»»

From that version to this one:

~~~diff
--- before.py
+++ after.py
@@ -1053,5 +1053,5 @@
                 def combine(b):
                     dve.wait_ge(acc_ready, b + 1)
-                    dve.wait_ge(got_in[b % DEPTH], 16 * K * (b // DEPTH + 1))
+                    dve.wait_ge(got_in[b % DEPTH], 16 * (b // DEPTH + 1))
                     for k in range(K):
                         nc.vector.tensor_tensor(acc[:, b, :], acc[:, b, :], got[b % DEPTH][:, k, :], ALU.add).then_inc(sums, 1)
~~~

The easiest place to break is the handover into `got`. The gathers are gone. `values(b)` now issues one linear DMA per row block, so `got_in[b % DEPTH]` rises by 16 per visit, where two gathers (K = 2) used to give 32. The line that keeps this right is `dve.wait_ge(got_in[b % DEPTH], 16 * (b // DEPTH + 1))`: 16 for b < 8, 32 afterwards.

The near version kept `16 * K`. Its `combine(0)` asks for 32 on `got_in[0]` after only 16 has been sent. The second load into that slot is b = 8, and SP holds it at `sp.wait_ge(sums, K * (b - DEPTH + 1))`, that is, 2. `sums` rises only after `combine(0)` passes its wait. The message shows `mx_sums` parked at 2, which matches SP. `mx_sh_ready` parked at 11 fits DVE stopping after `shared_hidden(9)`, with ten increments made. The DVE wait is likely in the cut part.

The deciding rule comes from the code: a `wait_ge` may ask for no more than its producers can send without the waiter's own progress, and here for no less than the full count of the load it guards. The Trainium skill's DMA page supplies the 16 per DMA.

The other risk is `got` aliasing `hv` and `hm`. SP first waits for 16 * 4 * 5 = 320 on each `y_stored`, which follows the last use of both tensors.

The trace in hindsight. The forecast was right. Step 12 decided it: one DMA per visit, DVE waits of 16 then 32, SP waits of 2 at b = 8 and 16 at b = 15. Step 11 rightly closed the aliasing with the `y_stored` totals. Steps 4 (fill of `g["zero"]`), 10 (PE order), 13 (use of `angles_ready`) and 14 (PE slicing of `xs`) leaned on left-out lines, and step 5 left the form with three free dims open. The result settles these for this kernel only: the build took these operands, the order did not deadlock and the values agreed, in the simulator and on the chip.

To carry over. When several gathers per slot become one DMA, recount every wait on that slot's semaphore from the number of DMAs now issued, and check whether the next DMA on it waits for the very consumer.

««

WHAT YOU ARE ASKED TO DO: From the first line of the data above through the line containing "The easiest place", set each line down again exactly; include both ends and omit everything else.

TASK RESULT:
From that version to this one:

~~~diff
--- before.py
+++ after.py
@@ -1053,5 +1053,5 @@
                 def combine(b):
                     dve.wait_ge(acc_ready, b + 1)
-                    dve.wait_ge(got_in[b % DEPTH], 16 * K * (b // DEPTH + 1))
+                    dve.wait_ge(got_in[b % DEPTH], 16 * (b // DEPTH + 1))
                     for k in range(K):
                         nc.vector.tensor_tensor(acc[:, b, :], acc[:, b, :], got[b % DEPTH][:, k, :], ALU.add).then_inc(sums, 1)
~~~

The easiest place to break is the handover into `got`. The gathers are gone. `values(b)` now issues one linear DMA per row block, so `got_in[b % DEPTH]` rises by 16 per visit, where two gathers (K = 2) used to give 32. The line that keeps this right is `dve.wait_ge(got_in[b % DEPTH], 16 * (b // DEPTH + 1))`: 16 for b < 8, 32 afterwards.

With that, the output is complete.